What kind of life do you have? he had written in his first communication to Hodges – the one that had arrived by snail-mail. What kind, now that the ‘thrill of the hunt’ is behind you? And then: Want to get in touch with me? Try Under Debbie’s Blue Umbrella. I even got you a username: ‘kermitfrog19.’
With plenty of help from Jerome Robinson and Holly Gibney, Hodges tracked Brady down, and Holly clobbered him. Jerome and Holly got free city services for ten years; Hodges got a pacemaker. There were sorrows and loss Hodges doesn’t want to think about – not even now, all these years later – but you’d have to say that for the city, and especially for those who had been attending the concert at the Mingo that night, all ended well.

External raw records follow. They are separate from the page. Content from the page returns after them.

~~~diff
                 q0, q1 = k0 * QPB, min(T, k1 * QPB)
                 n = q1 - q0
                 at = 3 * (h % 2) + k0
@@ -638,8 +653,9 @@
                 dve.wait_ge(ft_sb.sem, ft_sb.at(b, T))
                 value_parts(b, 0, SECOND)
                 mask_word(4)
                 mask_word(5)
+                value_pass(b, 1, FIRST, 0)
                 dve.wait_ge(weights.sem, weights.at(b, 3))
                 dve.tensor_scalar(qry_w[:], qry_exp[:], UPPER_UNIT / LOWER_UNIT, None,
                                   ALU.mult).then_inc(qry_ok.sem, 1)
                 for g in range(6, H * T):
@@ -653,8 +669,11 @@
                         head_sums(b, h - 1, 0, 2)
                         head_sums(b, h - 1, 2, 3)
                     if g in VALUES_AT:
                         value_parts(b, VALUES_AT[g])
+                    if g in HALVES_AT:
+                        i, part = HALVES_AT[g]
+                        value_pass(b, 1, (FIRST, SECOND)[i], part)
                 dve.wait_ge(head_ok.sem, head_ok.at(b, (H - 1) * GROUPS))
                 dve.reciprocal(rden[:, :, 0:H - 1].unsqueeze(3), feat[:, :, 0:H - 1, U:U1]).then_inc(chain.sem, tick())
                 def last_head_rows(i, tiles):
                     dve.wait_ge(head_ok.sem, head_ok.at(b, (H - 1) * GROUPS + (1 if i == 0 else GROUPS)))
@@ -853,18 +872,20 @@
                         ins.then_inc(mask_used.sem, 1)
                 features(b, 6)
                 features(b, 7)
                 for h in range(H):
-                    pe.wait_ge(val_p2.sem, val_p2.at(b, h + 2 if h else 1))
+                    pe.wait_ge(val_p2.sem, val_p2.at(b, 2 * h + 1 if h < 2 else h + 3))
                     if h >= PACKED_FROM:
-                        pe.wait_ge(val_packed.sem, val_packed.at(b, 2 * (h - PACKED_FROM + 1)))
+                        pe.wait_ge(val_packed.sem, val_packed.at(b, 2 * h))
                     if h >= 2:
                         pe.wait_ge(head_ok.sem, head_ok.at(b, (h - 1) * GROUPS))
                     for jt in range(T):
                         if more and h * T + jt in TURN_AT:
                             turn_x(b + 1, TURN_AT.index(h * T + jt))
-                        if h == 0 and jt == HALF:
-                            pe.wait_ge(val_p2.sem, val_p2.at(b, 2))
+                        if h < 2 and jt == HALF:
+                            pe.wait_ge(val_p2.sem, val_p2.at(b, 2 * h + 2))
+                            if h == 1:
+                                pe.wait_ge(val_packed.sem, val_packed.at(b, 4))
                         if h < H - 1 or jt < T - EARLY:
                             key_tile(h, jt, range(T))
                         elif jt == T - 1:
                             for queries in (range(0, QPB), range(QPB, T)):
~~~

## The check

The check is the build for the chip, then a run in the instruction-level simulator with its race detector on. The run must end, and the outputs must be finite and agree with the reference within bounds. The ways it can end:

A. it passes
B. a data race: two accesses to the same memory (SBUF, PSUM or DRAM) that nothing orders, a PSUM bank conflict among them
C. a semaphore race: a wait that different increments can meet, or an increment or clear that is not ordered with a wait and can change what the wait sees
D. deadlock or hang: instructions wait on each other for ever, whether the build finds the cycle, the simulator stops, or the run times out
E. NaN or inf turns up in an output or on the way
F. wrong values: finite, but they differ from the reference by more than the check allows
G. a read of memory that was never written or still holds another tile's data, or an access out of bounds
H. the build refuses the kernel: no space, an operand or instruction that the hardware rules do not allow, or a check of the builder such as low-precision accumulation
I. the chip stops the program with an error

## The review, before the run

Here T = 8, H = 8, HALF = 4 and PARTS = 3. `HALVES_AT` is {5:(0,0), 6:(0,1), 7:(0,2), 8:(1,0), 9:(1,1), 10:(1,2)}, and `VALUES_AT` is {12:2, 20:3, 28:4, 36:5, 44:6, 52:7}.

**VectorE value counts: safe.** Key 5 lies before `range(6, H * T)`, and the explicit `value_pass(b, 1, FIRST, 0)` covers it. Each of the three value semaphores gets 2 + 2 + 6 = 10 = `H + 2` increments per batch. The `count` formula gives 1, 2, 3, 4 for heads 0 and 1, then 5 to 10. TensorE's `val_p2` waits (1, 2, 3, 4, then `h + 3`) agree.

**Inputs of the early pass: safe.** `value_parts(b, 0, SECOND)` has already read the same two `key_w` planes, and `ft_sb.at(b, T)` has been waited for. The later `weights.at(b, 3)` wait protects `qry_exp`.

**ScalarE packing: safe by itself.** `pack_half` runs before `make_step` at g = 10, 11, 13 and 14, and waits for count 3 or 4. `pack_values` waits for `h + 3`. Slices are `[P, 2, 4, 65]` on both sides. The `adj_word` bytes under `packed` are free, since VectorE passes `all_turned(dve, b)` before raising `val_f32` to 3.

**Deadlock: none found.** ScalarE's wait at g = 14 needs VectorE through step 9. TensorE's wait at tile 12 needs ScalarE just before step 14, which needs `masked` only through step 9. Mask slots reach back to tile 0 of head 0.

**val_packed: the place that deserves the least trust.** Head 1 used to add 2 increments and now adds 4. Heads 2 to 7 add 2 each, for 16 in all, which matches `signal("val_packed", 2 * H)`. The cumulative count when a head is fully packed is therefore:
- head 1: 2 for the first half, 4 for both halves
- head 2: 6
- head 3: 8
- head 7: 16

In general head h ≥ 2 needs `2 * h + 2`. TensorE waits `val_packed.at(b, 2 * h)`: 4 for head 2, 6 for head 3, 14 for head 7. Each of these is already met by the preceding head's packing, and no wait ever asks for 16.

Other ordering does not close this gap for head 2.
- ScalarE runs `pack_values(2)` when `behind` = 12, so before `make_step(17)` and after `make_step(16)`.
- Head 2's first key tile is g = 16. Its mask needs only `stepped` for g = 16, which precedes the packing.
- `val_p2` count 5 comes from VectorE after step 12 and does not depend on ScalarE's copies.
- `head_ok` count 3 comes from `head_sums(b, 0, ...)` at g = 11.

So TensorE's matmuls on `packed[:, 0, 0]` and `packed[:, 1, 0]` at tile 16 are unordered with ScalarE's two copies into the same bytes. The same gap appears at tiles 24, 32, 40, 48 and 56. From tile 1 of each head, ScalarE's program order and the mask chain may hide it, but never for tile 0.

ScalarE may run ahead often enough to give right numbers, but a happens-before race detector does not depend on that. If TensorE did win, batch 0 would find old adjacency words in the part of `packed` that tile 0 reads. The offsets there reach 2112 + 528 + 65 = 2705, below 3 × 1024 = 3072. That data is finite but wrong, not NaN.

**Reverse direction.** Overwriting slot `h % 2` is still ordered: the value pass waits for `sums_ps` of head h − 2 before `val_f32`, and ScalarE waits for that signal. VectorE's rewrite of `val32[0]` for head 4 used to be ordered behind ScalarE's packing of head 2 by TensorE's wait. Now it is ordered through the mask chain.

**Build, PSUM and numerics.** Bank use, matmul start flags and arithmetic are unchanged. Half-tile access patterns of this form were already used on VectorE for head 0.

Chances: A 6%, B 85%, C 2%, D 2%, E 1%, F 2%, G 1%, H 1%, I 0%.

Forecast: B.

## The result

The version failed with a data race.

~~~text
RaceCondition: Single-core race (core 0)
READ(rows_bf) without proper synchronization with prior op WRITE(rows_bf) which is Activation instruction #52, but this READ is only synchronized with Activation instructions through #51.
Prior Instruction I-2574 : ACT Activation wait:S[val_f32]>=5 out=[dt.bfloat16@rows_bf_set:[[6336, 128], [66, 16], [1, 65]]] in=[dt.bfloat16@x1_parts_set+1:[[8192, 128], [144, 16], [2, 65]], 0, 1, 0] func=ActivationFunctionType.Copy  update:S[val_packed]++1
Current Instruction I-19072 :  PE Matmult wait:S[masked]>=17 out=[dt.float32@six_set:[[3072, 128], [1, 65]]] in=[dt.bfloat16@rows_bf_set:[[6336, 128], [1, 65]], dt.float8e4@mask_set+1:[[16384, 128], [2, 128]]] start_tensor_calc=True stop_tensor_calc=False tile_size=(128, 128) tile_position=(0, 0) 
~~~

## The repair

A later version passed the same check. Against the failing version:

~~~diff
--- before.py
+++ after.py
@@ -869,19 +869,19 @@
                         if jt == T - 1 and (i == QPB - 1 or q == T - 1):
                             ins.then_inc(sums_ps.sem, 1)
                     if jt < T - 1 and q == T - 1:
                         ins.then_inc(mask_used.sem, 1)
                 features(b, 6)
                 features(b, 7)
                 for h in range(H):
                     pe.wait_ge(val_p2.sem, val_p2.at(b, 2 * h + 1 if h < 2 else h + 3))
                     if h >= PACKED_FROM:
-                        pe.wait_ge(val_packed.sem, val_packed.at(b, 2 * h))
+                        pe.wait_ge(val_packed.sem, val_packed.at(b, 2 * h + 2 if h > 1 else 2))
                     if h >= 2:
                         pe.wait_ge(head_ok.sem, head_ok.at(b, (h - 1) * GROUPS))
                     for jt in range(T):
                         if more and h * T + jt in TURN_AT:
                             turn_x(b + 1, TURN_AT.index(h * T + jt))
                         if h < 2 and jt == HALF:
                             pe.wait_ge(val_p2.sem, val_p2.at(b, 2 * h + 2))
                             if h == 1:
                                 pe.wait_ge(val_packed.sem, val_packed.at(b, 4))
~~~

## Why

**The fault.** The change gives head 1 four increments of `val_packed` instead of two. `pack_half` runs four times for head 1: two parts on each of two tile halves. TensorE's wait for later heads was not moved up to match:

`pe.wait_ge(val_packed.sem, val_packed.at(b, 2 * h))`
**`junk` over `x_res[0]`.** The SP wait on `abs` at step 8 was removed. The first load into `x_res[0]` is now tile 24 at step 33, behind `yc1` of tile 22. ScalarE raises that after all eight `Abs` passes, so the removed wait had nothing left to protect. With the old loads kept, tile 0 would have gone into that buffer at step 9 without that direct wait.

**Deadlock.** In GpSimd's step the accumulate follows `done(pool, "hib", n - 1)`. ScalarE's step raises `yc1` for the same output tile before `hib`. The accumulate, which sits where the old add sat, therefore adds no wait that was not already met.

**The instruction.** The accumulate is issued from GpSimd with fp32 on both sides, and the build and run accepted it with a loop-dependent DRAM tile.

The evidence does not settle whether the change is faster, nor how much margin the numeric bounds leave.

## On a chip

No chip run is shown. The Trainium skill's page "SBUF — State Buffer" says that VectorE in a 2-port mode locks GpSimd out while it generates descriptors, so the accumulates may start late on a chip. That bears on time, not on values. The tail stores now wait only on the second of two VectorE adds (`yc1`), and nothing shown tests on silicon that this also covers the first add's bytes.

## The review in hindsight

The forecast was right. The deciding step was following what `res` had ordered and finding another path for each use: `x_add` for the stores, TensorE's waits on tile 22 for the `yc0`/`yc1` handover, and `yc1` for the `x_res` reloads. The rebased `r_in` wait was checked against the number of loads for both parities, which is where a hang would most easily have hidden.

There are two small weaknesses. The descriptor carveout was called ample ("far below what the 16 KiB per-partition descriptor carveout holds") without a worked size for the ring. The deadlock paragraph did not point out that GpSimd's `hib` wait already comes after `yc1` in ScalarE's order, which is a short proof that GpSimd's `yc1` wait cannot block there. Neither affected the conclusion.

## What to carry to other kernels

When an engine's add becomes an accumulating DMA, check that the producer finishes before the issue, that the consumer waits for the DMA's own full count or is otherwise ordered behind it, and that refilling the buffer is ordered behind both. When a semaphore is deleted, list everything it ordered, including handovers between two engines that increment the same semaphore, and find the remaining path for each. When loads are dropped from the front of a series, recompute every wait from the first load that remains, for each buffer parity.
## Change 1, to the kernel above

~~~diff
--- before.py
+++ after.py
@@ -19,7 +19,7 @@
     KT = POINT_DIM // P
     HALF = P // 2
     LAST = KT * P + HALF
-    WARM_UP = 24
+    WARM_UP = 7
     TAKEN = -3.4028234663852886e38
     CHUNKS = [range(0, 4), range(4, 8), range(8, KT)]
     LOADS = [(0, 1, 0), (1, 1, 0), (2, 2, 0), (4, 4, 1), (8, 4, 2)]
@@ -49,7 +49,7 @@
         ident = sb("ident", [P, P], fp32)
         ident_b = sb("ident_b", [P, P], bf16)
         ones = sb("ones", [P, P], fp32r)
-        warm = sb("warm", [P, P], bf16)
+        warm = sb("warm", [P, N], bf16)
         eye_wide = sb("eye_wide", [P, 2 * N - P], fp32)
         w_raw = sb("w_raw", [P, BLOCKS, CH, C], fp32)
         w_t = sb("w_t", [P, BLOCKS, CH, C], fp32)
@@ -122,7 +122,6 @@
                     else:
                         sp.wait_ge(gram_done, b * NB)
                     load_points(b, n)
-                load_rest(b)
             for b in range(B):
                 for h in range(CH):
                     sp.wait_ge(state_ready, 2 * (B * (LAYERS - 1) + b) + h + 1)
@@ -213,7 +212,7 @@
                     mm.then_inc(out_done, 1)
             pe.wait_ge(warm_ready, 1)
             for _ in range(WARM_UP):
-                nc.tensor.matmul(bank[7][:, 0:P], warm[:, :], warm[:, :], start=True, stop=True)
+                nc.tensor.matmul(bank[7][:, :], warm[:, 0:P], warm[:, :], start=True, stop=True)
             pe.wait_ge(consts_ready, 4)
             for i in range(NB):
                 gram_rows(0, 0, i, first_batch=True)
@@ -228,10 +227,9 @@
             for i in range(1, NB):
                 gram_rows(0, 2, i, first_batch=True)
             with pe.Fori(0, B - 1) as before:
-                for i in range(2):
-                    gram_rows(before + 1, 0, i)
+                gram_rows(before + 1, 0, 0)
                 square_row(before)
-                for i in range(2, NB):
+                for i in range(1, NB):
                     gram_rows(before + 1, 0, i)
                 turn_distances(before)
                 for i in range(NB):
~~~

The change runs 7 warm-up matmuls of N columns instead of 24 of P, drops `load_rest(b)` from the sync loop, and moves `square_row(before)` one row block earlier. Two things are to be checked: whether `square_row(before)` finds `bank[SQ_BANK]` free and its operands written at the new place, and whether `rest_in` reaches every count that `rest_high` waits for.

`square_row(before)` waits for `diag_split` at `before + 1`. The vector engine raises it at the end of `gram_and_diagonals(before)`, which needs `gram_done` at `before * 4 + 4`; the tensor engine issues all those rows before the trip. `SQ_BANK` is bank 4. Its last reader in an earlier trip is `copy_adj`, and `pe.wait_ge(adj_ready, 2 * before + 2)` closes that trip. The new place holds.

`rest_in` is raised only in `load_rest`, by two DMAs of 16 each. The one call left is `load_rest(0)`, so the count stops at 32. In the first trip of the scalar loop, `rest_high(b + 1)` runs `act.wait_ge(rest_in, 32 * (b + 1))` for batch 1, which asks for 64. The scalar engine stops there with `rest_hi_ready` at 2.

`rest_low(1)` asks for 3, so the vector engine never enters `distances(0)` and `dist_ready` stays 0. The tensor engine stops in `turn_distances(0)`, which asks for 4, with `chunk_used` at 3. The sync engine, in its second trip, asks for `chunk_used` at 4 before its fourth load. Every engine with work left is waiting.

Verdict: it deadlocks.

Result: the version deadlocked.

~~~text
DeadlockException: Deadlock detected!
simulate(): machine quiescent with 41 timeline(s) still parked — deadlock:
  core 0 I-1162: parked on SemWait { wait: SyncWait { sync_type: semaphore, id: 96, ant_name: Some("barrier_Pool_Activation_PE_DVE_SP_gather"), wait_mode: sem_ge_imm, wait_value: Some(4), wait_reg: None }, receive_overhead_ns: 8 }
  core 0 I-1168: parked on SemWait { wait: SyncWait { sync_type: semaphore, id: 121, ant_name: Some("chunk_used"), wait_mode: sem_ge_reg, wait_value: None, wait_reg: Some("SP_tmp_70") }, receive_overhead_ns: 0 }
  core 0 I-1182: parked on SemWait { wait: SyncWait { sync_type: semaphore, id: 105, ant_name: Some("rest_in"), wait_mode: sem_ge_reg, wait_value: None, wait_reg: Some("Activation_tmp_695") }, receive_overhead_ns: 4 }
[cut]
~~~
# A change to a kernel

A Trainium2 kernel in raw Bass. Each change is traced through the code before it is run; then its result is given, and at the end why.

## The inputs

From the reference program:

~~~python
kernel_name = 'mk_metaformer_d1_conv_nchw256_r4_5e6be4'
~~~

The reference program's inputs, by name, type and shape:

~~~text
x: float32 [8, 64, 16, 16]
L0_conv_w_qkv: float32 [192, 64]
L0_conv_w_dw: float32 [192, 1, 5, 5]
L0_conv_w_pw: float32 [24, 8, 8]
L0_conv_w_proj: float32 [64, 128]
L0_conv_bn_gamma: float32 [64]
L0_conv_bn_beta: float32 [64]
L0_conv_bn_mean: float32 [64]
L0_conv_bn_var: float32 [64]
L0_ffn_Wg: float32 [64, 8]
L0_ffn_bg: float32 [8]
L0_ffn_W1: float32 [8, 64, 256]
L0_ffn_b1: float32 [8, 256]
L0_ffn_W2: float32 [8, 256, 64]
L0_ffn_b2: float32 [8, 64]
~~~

At some point between 2010 and now, the blue umbrella icon disappeared from the dock at the bottom of his screen. If Hodges ever wondered what happened to it (he can’t remember that he ever did), he probably assumed either Jerome or Holly dumped it in the trash on one of their visits to fix whatever current outrage he had perpetrated on his defenseless Macintosh. Instead, one of them must have tucked it into the apps folder, where the blue umbrella has remained, just out of sight, all these years. Hell, maybe he even did the dragging himself and has forgotten. Memory has a way of slipping a few gears after sixty-five, when people round the third turn start down the home stretch.
He mouses to the blue umbrella, hesitates, then clicks. His desktop screen is replaced by a young couple on a magic carpet floating over an endless sea. Silver rain is falling, but the couple is safe and dry beneath a protective blue umbrella.